Beaten by implicit credibility determinations

Posted Friday, May 27th, 2011 by Gregory Forman
Filed under Family Court Procedure, Jurisprudence, Of Interest to Family Law Attorneys, South Carolina Appellate Decisions, South Carolina Specific

My client, for completely explicable reasons, but much to my disappointment, has decided not to seek rehearing and eventual certiorari of the unpublished May 18, 2011 Court of Appeals opinion in Dulaney v. Dulaney.  In a completely related item, I just finished my second day of cross examining an alleged contemnor in a rule to show cause with further trial set for June.

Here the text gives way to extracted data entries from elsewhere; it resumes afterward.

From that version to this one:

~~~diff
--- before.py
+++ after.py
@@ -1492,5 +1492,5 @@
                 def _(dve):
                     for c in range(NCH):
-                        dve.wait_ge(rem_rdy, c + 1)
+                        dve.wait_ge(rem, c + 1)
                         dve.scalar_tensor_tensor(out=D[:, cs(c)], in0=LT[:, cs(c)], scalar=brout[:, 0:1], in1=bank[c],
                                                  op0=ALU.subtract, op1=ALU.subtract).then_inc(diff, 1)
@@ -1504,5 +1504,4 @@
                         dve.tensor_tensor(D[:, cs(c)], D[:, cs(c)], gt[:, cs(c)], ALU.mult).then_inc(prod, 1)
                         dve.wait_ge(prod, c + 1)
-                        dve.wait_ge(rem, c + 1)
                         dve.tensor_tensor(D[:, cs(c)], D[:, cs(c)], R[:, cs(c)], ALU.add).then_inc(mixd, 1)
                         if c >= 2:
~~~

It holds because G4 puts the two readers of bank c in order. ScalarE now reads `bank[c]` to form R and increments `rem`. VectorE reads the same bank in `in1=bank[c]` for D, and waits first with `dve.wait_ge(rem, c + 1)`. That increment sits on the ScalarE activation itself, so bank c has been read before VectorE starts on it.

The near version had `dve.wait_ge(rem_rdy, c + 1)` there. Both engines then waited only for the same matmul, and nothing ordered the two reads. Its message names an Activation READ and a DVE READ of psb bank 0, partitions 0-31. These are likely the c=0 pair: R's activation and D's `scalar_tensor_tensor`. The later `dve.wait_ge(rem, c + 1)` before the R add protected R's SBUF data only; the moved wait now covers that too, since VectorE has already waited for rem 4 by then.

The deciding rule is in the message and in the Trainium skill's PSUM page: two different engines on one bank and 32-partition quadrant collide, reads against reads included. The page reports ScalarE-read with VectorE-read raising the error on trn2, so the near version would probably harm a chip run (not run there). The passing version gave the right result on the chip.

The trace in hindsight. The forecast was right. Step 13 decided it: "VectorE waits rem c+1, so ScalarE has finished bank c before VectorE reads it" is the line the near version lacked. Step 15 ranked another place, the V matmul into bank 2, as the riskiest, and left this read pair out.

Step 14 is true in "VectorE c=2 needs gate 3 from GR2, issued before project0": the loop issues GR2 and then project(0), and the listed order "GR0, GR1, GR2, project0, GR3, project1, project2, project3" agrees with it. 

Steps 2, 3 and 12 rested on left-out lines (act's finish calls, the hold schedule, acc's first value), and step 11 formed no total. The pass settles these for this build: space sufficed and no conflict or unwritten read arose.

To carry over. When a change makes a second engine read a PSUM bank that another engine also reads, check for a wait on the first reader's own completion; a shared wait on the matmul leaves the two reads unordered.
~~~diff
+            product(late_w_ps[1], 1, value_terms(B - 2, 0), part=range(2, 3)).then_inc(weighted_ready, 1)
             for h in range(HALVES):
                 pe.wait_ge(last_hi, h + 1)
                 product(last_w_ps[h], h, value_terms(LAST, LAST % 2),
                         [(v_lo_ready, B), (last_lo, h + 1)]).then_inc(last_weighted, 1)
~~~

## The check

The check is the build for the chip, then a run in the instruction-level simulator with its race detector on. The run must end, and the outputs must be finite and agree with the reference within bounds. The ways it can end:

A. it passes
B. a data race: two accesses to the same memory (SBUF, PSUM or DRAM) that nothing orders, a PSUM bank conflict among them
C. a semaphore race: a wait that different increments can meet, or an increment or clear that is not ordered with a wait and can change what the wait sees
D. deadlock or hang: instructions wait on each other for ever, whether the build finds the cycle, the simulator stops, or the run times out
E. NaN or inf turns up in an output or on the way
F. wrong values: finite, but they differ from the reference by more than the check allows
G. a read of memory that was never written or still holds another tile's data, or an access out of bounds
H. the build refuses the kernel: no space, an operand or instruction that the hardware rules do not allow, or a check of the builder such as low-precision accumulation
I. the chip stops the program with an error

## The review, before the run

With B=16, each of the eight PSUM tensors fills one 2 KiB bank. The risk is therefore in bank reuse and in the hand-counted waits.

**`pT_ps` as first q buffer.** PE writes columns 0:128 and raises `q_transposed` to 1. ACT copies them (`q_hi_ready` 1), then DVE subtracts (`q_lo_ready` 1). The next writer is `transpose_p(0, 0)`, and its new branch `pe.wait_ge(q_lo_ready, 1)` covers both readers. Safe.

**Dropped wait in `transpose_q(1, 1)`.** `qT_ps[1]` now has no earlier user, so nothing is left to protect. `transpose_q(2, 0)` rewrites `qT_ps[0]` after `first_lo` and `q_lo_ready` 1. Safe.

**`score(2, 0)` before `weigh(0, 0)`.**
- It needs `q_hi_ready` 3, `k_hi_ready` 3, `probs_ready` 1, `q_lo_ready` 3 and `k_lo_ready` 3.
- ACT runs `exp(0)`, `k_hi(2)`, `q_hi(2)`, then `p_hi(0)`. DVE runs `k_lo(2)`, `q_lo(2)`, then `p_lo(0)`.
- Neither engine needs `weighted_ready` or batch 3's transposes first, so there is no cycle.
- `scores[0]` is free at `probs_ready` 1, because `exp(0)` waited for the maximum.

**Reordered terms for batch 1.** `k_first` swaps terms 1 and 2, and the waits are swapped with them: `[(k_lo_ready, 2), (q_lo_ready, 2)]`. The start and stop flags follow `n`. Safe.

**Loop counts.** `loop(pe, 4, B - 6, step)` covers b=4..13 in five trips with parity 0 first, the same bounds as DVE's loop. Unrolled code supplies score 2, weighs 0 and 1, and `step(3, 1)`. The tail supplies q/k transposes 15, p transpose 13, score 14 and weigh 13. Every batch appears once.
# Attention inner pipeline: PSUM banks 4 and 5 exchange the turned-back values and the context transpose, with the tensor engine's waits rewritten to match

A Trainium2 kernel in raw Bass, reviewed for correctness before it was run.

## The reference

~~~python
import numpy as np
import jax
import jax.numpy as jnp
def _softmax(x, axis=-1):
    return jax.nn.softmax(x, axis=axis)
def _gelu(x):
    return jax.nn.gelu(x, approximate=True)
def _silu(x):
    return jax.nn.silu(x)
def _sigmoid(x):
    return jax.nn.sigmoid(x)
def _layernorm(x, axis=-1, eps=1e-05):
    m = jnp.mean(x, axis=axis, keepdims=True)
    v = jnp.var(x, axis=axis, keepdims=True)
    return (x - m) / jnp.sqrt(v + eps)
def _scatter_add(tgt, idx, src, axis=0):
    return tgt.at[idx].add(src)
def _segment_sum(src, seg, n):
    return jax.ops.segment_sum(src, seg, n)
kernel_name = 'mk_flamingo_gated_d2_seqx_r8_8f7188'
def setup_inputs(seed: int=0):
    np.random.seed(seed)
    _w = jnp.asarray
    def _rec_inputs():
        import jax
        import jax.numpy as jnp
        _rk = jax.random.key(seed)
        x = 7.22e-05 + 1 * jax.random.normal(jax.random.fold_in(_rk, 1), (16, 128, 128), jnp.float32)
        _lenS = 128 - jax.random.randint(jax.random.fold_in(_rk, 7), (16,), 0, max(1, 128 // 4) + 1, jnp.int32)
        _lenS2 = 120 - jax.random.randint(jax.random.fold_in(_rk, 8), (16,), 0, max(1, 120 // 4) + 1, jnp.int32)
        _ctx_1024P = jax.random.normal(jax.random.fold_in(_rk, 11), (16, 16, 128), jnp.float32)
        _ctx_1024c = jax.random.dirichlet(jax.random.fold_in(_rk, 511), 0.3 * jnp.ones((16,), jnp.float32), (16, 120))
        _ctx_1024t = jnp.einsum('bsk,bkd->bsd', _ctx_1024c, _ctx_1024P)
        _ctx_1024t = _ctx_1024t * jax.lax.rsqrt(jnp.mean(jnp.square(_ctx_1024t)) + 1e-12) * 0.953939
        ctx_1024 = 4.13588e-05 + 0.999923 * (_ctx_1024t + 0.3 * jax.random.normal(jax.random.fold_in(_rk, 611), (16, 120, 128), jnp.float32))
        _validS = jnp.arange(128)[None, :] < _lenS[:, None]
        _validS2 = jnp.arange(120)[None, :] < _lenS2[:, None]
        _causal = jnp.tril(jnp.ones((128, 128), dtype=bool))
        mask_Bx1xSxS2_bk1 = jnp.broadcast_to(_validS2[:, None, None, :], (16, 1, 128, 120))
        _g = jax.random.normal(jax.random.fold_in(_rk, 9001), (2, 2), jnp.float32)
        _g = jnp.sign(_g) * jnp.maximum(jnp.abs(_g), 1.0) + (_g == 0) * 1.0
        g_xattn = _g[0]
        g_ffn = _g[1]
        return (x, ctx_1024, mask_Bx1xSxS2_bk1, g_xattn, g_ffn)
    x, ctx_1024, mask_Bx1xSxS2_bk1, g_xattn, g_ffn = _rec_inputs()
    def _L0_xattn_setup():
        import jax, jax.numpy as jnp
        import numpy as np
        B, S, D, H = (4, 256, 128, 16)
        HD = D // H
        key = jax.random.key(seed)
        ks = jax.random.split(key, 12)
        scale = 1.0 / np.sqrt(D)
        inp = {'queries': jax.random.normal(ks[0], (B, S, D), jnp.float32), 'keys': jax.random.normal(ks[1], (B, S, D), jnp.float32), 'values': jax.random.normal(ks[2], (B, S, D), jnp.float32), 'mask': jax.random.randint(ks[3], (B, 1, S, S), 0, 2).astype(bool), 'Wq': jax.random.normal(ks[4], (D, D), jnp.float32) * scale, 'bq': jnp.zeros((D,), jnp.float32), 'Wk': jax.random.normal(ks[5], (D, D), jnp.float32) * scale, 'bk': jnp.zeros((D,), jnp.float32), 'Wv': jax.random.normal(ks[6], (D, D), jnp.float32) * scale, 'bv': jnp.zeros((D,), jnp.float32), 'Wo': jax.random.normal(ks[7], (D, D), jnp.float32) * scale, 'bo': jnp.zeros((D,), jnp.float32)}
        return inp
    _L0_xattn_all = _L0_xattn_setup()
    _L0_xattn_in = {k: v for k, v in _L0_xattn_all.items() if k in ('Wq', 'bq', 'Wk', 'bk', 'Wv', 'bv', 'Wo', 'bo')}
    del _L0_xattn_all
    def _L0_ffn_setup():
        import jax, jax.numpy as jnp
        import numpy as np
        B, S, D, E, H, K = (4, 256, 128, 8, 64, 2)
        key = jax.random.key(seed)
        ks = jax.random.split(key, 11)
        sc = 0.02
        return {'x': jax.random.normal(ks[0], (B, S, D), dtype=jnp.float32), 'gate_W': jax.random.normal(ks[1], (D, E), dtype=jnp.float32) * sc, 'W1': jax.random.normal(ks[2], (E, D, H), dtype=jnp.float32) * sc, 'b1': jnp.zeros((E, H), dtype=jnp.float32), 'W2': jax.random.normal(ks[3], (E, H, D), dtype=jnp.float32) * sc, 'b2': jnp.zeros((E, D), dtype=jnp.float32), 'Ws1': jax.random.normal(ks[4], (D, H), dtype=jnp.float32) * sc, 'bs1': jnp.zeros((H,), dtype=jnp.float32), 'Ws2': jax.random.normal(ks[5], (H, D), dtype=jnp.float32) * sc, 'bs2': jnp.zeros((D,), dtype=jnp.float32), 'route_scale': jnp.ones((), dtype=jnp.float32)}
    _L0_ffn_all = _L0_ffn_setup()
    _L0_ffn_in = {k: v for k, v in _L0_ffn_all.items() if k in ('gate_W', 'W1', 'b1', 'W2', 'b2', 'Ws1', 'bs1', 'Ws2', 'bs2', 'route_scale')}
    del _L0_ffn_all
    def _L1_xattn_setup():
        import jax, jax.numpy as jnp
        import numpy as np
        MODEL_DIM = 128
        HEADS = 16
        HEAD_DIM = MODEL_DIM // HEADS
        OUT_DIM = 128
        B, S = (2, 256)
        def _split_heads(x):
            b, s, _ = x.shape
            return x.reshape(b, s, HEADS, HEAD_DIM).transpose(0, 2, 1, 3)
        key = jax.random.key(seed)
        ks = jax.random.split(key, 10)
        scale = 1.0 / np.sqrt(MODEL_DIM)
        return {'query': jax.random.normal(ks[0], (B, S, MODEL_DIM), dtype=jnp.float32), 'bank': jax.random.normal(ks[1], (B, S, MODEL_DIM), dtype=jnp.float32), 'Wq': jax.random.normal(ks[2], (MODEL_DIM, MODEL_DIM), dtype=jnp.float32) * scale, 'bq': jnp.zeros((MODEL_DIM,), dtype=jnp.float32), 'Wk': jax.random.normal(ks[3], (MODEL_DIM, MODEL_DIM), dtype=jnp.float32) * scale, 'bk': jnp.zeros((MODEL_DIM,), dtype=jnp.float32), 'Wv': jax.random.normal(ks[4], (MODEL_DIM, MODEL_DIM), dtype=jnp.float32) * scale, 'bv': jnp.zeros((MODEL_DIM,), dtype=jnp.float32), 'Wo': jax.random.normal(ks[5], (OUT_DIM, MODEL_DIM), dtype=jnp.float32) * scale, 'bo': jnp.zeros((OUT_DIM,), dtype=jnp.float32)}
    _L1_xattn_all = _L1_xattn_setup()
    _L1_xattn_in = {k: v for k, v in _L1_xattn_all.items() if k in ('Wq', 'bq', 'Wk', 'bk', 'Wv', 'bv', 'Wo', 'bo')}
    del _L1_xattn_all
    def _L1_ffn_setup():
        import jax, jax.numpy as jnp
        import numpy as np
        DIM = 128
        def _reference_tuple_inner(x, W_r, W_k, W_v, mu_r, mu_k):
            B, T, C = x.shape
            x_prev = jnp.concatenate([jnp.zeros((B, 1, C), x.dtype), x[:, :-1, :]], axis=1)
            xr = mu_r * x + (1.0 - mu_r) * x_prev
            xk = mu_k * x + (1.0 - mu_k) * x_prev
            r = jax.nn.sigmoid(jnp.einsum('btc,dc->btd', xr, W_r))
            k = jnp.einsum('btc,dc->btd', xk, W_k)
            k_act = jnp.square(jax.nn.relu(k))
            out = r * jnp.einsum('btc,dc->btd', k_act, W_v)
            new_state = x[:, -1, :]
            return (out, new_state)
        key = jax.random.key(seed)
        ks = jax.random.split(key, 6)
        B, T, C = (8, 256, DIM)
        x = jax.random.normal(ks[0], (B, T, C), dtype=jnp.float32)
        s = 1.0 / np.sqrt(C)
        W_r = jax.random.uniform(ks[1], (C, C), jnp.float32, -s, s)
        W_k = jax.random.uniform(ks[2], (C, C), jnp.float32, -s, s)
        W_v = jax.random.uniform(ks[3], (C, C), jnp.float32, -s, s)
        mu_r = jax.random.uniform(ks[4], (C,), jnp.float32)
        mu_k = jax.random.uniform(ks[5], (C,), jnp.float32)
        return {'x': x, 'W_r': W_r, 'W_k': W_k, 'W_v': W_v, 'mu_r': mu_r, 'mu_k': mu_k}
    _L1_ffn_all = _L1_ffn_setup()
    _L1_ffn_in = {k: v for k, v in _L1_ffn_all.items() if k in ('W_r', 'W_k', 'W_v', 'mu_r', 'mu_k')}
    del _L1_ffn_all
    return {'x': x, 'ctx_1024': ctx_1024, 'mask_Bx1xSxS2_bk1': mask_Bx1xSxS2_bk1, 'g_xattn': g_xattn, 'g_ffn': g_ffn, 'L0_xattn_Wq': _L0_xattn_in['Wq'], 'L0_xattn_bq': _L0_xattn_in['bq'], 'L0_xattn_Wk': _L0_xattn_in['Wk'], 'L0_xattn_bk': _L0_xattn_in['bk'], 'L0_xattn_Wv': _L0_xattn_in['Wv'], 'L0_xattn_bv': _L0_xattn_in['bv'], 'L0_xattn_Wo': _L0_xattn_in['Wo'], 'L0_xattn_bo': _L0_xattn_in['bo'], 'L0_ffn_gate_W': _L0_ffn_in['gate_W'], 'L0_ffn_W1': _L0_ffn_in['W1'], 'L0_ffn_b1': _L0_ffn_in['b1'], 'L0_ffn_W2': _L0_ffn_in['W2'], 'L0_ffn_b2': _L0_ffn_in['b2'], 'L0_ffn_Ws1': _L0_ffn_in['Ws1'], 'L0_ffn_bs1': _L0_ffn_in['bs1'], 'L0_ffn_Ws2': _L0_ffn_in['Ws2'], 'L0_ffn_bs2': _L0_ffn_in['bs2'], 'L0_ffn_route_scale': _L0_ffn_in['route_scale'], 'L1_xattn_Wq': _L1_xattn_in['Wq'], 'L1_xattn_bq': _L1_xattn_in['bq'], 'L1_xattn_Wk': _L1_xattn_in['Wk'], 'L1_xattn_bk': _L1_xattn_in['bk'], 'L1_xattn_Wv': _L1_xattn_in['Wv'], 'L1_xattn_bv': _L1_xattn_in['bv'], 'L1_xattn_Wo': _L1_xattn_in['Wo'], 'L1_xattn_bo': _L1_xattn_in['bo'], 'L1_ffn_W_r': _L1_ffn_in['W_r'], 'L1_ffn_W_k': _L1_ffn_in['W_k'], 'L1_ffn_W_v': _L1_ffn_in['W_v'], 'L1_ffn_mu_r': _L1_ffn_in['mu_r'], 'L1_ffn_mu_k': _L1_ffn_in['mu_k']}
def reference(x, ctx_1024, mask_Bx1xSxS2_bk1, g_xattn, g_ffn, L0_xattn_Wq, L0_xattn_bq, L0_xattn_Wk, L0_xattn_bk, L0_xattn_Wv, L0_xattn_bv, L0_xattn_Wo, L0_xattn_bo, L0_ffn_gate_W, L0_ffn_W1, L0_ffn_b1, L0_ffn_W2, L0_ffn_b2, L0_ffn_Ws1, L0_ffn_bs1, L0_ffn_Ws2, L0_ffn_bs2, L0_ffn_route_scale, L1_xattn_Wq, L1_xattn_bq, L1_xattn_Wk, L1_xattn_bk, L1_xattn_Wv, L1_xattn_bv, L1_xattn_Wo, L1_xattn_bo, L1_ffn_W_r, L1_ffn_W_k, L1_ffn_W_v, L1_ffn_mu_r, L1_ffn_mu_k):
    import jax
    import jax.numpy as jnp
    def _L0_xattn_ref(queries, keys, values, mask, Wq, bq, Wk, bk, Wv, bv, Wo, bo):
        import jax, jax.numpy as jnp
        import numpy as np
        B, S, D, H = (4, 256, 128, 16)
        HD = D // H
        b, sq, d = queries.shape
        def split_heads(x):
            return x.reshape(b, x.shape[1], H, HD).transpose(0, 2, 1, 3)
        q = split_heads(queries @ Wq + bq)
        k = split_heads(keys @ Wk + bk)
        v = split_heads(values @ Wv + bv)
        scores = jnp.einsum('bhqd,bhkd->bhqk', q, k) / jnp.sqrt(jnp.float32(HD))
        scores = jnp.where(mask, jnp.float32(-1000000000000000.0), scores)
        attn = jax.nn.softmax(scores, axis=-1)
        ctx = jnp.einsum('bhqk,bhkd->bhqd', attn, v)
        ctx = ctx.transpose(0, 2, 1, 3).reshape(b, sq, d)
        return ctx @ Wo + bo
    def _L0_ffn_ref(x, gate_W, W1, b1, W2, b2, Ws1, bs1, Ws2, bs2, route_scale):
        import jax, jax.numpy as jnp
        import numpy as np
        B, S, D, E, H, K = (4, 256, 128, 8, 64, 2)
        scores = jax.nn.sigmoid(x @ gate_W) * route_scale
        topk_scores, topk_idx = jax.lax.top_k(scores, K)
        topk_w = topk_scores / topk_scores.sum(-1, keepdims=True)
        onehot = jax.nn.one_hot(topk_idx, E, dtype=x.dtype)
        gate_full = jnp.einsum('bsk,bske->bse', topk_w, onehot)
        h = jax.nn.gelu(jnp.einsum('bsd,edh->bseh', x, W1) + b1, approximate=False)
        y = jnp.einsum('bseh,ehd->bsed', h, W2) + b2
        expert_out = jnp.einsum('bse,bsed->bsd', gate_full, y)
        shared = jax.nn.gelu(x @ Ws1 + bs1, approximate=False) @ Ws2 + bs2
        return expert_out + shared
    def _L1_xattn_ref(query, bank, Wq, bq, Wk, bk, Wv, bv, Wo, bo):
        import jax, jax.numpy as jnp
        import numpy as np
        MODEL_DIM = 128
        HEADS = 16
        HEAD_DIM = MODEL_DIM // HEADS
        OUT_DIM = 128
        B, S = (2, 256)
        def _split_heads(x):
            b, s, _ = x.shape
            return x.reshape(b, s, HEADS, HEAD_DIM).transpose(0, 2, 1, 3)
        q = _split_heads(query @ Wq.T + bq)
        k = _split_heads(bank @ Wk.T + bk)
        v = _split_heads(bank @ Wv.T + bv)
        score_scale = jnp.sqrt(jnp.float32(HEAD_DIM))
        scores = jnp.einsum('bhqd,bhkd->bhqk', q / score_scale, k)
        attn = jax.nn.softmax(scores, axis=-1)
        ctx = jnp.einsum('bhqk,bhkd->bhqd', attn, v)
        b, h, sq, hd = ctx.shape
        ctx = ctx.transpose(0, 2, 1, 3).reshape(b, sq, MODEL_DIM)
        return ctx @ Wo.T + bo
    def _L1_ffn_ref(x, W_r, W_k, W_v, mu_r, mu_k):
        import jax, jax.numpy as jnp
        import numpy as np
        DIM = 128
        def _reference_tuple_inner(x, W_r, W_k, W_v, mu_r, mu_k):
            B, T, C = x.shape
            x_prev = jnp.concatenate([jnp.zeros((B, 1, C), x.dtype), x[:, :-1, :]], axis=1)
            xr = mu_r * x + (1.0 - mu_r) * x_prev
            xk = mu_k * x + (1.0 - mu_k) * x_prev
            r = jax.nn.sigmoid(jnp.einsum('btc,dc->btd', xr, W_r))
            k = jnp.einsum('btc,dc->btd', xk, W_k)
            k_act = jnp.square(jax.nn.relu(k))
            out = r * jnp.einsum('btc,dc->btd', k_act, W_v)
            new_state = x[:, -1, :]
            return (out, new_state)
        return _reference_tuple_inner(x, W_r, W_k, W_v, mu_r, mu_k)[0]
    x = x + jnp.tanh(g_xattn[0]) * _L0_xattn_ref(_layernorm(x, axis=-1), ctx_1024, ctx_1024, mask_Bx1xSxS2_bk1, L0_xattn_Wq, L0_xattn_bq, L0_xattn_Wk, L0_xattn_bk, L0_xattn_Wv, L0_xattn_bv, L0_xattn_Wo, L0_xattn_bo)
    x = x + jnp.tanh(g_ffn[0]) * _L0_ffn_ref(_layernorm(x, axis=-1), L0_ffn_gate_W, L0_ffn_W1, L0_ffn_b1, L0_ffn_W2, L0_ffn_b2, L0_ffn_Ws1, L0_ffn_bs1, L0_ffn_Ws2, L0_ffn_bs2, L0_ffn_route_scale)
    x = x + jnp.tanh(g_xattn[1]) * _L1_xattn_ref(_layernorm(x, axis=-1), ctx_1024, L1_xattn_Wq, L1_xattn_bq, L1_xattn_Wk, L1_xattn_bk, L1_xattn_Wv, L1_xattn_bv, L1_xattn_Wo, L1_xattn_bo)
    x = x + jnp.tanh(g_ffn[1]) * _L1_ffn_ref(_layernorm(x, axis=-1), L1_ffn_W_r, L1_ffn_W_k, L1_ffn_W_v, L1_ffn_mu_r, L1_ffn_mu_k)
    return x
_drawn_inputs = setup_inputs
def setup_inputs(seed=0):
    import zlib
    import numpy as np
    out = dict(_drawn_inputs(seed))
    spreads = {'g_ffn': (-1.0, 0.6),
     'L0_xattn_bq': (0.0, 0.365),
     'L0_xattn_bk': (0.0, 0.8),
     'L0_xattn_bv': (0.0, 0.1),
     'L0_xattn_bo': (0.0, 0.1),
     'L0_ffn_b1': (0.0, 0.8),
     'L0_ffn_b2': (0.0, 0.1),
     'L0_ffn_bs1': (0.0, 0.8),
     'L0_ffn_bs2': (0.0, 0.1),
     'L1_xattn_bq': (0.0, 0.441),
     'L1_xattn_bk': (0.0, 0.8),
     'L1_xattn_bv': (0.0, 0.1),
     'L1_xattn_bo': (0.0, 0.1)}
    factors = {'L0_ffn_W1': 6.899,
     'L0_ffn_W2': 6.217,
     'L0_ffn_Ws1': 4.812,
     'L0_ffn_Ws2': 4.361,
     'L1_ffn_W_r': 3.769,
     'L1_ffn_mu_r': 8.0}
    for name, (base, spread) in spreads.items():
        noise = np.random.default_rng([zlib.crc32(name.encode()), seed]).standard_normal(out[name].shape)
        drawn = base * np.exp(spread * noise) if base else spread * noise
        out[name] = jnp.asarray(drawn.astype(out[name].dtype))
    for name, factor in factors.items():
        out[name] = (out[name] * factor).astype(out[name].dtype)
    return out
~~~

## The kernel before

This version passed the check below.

I lost the appeal in Dulaney (and, according to the Court of Appeals, apparently lost the family court trial) due to a final order that “implicitly reflects a determination Mother was credible on the issue of the parties’ agreement.”  Evidently family court judges are now authorized to make “implicit” factual findings.

This Court of Appeals determination would generally bother me because family court final orders are supposed to make explicit factual findings.  See Rule 26(a), SCRFC (“An order or judgment pursuant to an adjudication in a domestic relations case shall set forth the specific findings of fact and conclusions of law to support the court’s decision”) (emphasis added).  It bothers me more in this particular case for myriad additional reasons.

First, I filed a Rule 59(e) motion asking the family court to make explicit factual findings on credibility and on the nature of the parties’ agreement, which the family court refused to do.  Second, the family court curtailed my cross examination of the mother on the issue of credibility.  Third, while curtailing my cross examination of mother on the issue of credibility, the family court judge told me to “move on” because she acknowledged I had made my point that the mother wasn’t credible regarding one part of her testimony regarding the agreement.  Fourth, mother and her attorney made incredible assertions to the family court regarding an alleged typo in one of her pleadings, in which the typos perfectly matched my theory of the case and, even if typos, would only randomly occur one time in one hundred thousand.  Fifth, mother had filed a financial disclosure form in a different case that matched my client’s theory of the case but undermined her theory of the case.  Finally, there was substantial uncontoverted testimony from third parties that supported my client’s claim and undermined the mother’s claim.  That’s a lot of explicit credibility evidence to be undermined by “implicit” credibility findings.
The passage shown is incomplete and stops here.